A full kernel compilation (make -j 16) takes 14mn with both 3.2.10 and 3.3.0.
> 
> OK, so the natural approach is to disable CONFIG_RCU_FAST_NO_HZ at
> boot time. Unfortunately, you appear to need it to remain disabled
> through at least filesystem mounting, which if I understand correctly
> happens long after system_state gets set to SYSTEM_RUNNING.
> 
In fact, I need it to remain disable until all the systemd units are completed. 
Some units, such as NetworkManager can take longer time to complete with
RCU_FAST_NO_HZ enabled.
And i need it to be disabled at shutdown, as umounting cgroups, sysfs, etc.
plus old-root mounting can take one plain second for each umounting.

> If RCU has some way to find out when init is complete, I can easily
> make it so that CONFIG_RCU_FAST_NO_HZ optimizes for speed during boot
> and energy efficiency during runtime.
> 
I said that I didn't noticed significant slowdown during runtime, but my
laptop usage is basic. Some specific tasks similar to systemd may 
perhaps be impacted by this feature.
I can test a task/program that could stress RCU_FAST_NO_HZ if any ?

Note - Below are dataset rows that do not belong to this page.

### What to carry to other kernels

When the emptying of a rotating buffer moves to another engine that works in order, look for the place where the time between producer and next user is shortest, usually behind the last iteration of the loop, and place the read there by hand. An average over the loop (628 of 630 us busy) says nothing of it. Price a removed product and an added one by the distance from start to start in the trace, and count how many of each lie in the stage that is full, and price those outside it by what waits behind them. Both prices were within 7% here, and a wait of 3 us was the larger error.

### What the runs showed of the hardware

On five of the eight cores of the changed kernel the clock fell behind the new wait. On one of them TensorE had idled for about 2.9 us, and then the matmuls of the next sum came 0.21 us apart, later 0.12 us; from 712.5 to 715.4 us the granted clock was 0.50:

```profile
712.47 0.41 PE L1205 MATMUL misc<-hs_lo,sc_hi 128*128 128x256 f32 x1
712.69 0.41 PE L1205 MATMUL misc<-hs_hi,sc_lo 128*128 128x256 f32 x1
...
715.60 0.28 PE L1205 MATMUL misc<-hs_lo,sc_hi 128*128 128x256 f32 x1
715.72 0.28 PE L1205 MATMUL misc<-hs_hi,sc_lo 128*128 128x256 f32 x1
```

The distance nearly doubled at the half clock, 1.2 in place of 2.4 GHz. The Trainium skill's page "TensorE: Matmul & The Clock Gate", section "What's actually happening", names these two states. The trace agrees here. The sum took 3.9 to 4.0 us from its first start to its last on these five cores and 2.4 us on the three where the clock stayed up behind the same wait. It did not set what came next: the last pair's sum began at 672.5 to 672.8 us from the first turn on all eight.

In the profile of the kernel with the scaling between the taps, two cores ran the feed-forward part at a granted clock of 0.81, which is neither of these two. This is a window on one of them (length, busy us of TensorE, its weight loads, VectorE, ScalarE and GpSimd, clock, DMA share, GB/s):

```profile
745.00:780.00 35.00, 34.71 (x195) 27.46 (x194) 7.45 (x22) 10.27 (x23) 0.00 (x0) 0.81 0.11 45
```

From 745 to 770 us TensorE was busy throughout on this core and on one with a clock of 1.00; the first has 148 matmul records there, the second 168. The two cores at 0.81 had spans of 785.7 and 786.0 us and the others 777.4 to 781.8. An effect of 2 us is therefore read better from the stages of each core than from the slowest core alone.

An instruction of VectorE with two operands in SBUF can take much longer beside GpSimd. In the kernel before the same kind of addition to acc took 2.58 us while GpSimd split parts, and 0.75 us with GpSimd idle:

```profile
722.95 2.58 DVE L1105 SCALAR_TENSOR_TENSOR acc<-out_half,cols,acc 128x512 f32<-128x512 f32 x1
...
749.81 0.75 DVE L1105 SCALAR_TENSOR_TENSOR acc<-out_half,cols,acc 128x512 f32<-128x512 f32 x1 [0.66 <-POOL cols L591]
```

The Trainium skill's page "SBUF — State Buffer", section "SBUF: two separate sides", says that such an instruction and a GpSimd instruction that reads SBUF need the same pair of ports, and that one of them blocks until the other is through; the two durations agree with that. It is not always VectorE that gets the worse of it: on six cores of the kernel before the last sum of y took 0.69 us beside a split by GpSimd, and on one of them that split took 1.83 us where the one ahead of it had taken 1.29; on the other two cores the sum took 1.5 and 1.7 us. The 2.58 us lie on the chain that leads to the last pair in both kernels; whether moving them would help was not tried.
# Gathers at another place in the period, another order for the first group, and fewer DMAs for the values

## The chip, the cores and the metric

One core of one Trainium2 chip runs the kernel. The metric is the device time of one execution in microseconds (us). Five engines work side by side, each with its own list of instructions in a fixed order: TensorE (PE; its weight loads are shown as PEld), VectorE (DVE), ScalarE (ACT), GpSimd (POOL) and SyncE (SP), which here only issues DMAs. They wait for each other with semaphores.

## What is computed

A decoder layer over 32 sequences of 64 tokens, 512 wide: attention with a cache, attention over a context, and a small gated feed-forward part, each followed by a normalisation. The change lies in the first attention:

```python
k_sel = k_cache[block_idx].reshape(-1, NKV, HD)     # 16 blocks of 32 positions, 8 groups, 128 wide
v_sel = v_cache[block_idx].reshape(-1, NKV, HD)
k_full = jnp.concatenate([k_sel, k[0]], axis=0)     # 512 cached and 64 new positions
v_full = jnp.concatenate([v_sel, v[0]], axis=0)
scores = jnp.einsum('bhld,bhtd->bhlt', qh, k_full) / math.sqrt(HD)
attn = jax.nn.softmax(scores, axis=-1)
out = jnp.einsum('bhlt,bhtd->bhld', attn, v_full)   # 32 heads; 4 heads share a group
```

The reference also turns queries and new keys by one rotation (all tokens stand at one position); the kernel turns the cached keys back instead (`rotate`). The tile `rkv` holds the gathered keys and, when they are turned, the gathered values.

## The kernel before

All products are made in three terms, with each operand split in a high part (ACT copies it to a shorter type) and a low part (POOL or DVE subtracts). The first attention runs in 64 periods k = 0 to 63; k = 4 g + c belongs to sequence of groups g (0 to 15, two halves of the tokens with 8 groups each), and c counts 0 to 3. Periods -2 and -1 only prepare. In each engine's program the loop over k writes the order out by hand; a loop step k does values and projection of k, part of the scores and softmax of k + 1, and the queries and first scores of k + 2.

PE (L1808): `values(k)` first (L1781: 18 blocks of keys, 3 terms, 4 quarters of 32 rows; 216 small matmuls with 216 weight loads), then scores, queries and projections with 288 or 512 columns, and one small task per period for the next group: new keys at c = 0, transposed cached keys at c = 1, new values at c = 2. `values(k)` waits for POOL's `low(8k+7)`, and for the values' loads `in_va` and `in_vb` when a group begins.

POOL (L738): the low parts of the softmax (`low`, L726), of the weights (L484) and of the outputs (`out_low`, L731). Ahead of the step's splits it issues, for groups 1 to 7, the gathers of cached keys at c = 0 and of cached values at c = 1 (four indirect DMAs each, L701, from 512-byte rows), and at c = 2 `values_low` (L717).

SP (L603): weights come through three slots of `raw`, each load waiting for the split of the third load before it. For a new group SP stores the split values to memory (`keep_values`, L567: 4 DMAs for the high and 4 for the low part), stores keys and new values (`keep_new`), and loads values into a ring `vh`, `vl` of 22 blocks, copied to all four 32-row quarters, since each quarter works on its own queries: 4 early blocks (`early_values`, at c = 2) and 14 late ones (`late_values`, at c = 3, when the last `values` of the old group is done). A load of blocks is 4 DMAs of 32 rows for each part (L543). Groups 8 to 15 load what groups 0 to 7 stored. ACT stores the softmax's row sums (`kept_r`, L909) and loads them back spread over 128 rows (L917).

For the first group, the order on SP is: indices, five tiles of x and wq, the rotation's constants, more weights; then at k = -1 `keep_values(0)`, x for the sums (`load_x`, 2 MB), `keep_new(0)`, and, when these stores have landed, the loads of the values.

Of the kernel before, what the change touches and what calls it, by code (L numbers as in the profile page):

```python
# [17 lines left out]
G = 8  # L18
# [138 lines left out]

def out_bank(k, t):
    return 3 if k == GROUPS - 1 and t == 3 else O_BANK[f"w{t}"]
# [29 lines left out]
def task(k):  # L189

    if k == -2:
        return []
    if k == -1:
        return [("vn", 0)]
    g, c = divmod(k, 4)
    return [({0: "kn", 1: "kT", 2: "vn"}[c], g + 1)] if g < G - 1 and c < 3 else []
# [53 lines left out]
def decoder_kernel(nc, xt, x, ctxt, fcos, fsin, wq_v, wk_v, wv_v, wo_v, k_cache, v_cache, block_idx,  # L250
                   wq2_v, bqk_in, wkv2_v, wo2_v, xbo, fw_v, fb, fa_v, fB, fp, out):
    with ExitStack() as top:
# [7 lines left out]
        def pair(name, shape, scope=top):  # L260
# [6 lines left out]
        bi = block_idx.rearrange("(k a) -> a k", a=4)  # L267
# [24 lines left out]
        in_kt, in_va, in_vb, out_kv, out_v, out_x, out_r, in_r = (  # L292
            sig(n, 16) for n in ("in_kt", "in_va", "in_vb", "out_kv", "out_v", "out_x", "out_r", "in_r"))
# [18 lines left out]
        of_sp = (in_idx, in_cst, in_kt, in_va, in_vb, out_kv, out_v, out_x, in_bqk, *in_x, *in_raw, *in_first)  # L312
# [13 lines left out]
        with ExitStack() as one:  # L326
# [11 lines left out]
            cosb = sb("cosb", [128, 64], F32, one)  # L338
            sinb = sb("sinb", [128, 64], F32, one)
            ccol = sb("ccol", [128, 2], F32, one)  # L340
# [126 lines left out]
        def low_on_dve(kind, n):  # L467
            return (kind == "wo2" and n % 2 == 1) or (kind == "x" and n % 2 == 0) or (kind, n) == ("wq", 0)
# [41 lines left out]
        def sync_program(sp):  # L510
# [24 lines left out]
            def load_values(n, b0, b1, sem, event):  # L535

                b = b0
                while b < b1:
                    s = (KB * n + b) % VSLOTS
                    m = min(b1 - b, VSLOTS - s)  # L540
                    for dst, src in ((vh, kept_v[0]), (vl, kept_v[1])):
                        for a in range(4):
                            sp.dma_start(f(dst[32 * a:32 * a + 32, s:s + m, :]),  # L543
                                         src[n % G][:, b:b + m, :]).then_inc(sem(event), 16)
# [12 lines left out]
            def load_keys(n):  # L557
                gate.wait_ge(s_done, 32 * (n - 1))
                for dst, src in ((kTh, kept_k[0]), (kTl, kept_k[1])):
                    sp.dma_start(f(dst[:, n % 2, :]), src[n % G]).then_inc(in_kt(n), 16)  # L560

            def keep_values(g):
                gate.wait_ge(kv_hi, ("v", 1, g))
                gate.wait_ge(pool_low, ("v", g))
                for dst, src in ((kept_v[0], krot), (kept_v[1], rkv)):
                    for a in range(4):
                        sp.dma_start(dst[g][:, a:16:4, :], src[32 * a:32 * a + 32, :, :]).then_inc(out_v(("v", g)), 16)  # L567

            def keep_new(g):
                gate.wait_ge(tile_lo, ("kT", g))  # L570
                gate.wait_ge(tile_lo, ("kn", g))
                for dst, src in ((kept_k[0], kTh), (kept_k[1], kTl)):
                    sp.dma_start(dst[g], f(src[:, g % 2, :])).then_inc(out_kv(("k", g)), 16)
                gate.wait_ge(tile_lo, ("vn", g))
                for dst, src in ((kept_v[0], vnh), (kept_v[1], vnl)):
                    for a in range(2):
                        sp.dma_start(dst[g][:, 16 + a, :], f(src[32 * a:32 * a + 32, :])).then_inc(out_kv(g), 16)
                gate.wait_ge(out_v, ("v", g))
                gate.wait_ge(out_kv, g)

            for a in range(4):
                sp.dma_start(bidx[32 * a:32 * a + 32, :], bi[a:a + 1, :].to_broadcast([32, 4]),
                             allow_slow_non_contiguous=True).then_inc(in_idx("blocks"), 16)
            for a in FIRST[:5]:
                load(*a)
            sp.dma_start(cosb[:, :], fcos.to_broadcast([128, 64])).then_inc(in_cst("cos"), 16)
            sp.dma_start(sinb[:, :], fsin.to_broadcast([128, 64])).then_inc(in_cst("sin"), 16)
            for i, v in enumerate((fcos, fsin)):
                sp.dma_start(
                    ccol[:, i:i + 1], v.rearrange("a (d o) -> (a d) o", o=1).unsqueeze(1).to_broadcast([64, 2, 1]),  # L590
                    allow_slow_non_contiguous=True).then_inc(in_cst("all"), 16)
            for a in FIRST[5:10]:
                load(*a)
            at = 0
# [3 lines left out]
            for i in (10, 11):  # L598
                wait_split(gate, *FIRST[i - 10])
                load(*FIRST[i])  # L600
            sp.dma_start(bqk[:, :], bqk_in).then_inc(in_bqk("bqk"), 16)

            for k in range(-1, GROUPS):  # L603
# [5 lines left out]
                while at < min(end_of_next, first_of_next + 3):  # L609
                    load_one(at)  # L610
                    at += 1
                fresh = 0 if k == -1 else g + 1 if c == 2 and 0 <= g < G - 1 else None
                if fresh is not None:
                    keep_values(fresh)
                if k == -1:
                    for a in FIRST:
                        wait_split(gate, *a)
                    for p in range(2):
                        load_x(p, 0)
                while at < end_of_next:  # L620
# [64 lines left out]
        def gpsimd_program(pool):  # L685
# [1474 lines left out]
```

> One thing I could easily do would be to provide a sysfs parameter or
> some such that allows the boot process to enable energy-efficiency
> mode at runtime. I would much prefer to make this automatic, though.
> 
So the feature is disabled until you trigger a sysfs parameter, and can be
disabled before shutdown ? It would be fair, at least for hardware like my
own.

> Other thoughts?
> 
Do you think that the culprit is a buggy hardware in my laptop, or the 
number of cpu/threads ?

> Thanx, Paul
> 

Resent in plain text because rejected. Sorry, i forgot the rules.